Lenny (5 Jahre), Charly (7 Jahre) und Friedrich (13 Jahre) eifern ihren Eltern bereits tüchtig auf dem Seil nach. Sie sind selbst schon richtige Akrobaten. Für das Hochseil allerdings sind sie noch etwas zu jung. Die drei Jungs werden aber am 31. August gegen 19.30 Uhr am Slawendorf-Spielplatz an der Landzunge ein historisches Seilshow-Programm in entsprechenden Kostümen präsentieren. Dieses ist seit der ersten Aufführung so gut angekommen, dass es das Unternehmen an seinen Spielorten immer gleich mit anbietet. Lenny, Charly und Friedrich werden sich dazu auf eine Kons­truktion mit einem Seil, das sich in vier Meter Höhe befindet, begeben. Ihre Vorführungen dauern etwa eine halbe Stunde. Zum Üben hatten sie allerdings nur wenig beziehungsweise keine Zeit. Denn der 7- und der 13-Jährige mussten an Havelberger Schulen auch ihrer Schulpflicht nachkommen.

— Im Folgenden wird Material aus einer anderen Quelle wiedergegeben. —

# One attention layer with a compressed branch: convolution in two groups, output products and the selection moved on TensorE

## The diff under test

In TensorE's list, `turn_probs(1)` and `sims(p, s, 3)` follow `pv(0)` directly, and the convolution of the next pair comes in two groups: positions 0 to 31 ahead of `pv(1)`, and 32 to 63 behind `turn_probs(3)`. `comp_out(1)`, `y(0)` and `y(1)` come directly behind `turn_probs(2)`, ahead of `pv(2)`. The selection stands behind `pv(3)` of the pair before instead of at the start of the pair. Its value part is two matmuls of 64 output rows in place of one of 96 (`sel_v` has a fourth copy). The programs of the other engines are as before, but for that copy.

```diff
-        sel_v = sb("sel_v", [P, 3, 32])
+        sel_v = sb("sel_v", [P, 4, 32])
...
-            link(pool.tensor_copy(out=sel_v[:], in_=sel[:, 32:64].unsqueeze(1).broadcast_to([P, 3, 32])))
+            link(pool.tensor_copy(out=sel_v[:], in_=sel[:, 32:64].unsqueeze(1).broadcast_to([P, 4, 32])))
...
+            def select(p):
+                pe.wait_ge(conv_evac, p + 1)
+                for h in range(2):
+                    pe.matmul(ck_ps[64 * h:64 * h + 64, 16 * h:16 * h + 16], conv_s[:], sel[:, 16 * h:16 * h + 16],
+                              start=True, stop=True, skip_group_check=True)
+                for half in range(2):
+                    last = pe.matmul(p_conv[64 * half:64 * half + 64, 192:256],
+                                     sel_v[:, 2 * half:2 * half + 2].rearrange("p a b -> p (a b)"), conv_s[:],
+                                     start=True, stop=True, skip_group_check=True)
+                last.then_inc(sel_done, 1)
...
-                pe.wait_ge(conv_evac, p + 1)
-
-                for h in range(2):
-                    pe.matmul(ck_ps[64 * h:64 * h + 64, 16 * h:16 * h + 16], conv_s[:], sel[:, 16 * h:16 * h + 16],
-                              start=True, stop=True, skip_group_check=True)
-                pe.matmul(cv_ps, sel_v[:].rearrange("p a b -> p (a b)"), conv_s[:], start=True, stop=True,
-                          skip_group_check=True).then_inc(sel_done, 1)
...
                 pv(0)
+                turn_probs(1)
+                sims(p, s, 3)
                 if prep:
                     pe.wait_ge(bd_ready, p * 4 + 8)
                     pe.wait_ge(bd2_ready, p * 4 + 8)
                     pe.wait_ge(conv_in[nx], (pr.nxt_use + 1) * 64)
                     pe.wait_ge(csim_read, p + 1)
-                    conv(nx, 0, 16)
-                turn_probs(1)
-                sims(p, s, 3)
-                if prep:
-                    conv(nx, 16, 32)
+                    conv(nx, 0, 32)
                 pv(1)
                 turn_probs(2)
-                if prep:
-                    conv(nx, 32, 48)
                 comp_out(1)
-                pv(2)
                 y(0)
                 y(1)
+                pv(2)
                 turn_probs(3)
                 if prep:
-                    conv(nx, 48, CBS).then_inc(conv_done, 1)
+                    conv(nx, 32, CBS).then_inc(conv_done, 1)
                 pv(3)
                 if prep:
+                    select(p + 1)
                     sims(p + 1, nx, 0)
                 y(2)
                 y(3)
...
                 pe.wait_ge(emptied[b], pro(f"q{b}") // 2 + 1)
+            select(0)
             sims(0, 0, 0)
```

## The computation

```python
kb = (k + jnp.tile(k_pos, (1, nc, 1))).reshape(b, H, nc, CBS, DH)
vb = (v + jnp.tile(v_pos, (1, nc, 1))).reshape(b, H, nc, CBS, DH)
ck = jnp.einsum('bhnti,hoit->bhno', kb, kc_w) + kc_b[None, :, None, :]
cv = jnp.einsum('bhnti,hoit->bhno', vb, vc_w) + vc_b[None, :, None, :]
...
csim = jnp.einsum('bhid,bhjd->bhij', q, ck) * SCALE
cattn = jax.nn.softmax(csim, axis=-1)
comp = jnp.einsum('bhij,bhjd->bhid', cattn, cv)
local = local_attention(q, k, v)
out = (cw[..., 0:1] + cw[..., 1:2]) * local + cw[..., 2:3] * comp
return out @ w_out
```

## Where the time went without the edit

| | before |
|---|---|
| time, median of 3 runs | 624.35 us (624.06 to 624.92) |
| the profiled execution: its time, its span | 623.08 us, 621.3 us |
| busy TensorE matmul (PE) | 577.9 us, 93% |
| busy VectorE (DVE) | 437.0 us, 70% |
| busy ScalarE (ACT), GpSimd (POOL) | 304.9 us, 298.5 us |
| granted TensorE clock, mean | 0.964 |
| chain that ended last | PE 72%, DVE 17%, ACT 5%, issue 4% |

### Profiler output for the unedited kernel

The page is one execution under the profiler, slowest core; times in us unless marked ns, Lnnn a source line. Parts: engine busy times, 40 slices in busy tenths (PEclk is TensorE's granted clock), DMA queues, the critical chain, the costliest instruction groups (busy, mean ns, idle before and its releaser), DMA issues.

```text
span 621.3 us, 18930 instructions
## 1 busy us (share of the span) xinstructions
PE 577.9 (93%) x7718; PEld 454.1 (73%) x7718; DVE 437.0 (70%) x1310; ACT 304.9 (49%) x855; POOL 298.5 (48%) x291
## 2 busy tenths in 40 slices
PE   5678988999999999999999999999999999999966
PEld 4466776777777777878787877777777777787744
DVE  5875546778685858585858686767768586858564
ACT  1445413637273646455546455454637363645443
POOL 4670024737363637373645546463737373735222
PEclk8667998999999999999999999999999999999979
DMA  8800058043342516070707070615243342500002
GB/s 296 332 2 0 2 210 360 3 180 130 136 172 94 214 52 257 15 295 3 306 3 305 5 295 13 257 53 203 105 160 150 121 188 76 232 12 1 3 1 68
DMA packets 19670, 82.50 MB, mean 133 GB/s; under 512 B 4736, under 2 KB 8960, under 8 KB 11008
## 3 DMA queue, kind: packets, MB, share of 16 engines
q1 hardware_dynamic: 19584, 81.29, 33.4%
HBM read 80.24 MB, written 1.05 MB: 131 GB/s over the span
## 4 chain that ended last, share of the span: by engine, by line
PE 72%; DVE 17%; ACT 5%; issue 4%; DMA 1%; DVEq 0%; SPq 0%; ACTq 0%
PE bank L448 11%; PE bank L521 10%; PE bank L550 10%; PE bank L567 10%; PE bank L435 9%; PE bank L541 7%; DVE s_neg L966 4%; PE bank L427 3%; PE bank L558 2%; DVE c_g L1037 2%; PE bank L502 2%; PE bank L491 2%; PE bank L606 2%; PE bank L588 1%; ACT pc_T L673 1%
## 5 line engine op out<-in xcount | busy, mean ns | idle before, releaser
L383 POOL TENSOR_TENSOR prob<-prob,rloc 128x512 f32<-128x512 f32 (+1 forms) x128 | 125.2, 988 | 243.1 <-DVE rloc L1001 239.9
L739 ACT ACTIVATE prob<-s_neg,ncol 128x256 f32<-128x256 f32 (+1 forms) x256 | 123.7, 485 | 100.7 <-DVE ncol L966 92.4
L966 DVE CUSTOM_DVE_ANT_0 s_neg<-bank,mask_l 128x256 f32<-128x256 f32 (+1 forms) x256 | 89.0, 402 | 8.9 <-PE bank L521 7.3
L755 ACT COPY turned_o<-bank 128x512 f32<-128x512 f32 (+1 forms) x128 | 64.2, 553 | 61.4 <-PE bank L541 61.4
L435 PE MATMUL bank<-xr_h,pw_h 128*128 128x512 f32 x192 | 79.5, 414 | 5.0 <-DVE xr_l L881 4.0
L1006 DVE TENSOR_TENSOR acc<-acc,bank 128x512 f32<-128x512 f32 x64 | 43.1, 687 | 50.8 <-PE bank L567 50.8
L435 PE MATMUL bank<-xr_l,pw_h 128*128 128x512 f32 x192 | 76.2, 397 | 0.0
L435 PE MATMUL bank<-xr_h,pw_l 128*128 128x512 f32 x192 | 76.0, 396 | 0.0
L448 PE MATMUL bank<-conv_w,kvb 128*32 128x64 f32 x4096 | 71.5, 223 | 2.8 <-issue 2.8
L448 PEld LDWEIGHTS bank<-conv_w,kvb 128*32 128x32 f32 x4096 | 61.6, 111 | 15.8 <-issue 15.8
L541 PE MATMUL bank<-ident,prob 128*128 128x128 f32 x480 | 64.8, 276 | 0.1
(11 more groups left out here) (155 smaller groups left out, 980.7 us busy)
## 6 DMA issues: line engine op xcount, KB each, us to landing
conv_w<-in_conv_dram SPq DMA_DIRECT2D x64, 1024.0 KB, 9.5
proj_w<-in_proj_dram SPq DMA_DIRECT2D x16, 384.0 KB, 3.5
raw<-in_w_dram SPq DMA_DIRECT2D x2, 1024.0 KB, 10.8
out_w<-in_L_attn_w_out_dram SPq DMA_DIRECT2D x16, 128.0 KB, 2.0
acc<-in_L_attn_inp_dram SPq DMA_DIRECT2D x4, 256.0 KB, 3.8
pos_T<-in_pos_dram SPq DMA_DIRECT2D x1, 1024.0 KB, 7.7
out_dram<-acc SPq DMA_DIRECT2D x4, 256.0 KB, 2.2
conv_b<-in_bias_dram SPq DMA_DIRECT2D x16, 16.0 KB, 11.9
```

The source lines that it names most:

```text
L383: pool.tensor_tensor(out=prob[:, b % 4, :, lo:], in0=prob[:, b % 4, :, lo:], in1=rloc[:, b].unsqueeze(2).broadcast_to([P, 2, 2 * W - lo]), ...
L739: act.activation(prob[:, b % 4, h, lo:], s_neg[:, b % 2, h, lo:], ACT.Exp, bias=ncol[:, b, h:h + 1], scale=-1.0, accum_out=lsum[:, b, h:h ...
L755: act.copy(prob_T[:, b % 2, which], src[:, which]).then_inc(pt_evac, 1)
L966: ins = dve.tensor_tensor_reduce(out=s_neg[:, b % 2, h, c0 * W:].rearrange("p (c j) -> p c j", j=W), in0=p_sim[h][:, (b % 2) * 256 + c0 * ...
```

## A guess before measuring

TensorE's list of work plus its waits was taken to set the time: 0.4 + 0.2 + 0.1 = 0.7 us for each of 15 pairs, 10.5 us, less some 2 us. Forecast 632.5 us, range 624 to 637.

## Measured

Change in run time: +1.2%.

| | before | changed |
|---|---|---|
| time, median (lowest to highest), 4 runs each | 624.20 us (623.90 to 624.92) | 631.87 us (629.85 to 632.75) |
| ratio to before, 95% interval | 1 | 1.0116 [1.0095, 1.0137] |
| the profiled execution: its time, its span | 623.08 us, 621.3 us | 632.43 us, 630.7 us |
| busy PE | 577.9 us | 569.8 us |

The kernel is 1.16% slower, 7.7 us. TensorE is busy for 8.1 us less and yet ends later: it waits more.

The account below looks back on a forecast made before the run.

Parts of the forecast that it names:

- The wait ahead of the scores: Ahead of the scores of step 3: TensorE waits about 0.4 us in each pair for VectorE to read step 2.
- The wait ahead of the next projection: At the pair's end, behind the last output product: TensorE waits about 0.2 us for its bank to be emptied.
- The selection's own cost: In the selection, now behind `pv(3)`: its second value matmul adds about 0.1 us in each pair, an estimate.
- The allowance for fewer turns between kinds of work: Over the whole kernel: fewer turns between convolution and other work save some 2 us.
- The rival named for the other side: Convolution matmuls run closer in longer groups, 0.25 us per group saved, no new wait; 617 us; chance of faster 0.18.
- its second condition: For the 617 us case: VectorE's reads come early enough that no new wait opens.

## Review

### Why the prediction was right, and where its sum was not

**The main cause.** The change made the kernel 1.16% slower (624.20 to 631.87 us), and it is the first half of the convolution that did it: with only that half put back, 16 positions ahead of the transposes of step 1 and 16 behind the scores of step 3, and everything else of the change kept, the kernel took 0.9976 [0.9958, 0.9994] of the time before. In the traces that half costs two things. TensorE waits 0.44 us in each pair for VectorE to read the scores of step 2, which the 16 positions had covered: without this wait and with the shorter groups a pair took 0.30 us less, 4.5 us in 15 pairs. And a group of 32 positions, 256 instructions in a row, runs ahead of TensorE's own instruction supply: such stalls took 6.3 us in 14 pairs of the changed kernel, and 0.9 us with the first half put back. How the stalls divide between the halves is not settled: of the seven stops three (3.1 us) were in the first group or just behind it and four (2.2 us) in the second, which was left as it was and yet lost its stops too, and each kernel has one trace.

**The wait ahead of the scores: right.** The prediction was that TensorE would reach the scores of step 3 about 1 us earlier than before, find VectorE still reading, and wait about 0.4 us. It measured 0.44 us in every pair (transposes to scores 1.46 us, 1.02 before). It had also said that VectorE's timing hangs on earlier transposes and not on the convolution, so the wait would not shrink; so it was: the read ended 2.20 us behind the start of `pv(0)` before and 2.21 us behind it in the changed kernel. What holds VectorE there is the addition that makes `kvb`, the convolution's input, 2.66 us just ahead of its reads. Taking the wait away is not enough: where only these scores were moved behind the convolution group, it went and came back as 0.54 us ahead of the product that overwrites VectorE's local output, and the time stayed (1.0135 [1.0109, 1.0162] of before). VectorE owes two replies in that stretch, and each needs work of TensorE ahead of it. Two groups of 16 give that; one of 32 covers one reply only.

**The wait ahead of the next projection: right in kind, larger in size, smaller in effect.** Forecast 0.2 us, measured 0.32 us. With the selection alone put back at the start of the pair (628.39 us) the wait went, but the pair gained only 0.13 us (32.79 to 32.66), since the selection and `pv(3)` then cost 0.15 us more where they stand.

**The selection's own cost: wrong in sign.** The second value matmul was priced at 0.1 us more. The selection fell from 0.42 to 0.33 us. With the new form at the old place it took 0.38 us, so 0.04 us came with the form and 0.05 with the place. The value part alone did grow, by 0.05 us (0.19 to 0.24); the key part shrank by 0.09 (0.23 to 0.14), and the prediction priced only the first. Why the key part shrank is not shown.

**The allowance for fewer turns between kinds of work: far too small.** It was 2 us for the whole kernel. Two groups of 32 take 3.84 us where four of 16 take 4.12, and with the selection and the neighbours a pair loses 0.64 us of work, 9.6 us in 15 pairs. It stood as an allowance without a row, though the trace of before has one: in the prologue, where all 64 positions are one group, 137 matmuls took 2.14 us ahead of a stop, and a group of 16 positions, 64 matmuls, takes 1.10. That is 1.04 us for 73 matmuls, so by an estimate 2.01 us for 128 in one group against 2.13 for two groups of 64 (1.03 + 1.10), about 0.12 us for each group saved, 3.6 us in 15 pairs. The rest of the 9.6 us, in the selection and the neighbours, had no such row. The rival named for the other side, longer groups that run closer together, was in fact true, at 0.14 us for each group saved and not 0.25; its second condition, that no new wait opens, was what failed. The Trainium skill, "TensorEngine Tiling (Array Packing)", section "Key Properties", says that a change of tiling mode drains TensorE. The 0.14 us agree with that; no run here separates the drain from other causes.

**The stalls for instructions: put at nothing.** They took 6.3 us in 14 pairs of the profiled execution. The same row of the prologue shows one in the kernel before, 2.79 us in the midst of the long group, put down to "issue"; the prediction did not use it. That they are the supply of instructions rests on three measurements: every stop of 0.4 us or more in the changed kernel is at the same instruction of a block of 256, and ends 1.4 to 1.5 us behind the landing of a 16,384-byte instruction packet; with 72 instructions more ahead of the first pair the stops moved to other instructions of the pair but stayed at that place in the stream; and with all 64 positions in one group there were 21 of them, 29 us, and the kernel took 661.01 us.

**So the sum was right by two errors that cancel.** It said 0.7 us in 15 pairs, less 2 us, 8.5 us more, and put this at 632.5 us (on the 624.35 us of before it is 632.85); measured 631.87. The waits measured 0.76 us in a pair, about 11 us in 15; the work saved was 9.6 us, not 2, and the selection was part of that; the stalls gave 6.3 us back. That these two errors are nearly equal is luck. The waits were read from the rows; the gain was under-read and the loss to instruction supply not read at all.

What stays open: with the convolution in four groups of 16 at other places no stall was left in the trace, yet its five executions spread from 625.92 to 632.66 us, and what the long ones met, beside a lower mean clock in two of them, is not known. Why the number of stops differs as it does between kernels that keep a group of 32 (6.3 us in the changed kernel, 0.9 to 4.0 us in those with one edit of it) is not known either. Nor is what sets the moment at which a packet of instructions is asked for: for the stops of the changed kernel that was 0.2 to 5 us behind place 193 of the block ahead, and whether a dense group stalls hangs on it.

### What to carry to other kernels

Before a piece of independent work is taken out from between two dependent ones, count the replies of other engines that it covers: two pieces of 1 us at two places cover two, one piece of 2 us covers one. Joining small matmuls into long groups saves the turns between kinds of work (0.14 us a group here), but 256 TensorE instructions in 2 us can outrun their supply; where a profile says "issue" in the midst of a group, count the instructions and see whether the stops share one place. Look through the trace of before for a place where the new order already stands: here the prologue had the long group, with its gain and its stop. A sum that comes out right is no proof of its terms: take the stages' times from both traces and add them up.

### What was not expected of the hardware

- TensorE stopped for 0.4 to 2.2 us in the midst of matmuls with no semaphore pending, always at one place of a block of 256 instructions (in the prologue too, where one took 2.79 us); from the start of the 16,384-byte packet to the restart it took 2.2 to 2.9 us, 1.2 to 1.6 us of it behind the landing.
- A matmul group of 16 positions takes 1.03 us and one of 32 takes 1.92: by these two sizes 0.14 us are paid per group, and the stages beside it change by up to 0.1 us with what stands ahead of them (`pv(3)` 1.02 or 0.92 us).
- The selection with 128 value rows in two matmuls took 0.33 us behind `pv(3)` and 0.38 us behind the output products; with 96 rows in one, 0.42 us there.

Artisten sind auf Seil gut gesichert

Die beiden Geschäftsführer erhoffen sich sowohl an der Uferstraße (17.30 und 21.25 Uhr) als auch am Slawendorf-Spielplatz für die Darbietungen ein großes Publikum. Peter Mario Weisheit kann die Zuschauer von vornherein auch beruhigen. „Was wir in großer Höhe vollführen, ist zwar nicht ganz ungefährlich, aber es ist alles doppelt abgesichert, so dass zum Beispiel kein Motorrad-Artist in die Tiefe stürzen kann.“ Was aber auch im 119. Jahr des Bestehens des Unternehmens immer noch geblieben ist, ist, „dass das Herzklopfen auch für uns Profis immer noch groß ist, denn die Kunst soll schließlich sehr anspruchsvoll sein“

Weit herumgekommen

Tourneen führten die Weisheits übrigens bisher durch Deutschland, nach Thailand, Italien, Spanien, Rumänien, in die Niederlande und die Schweiz.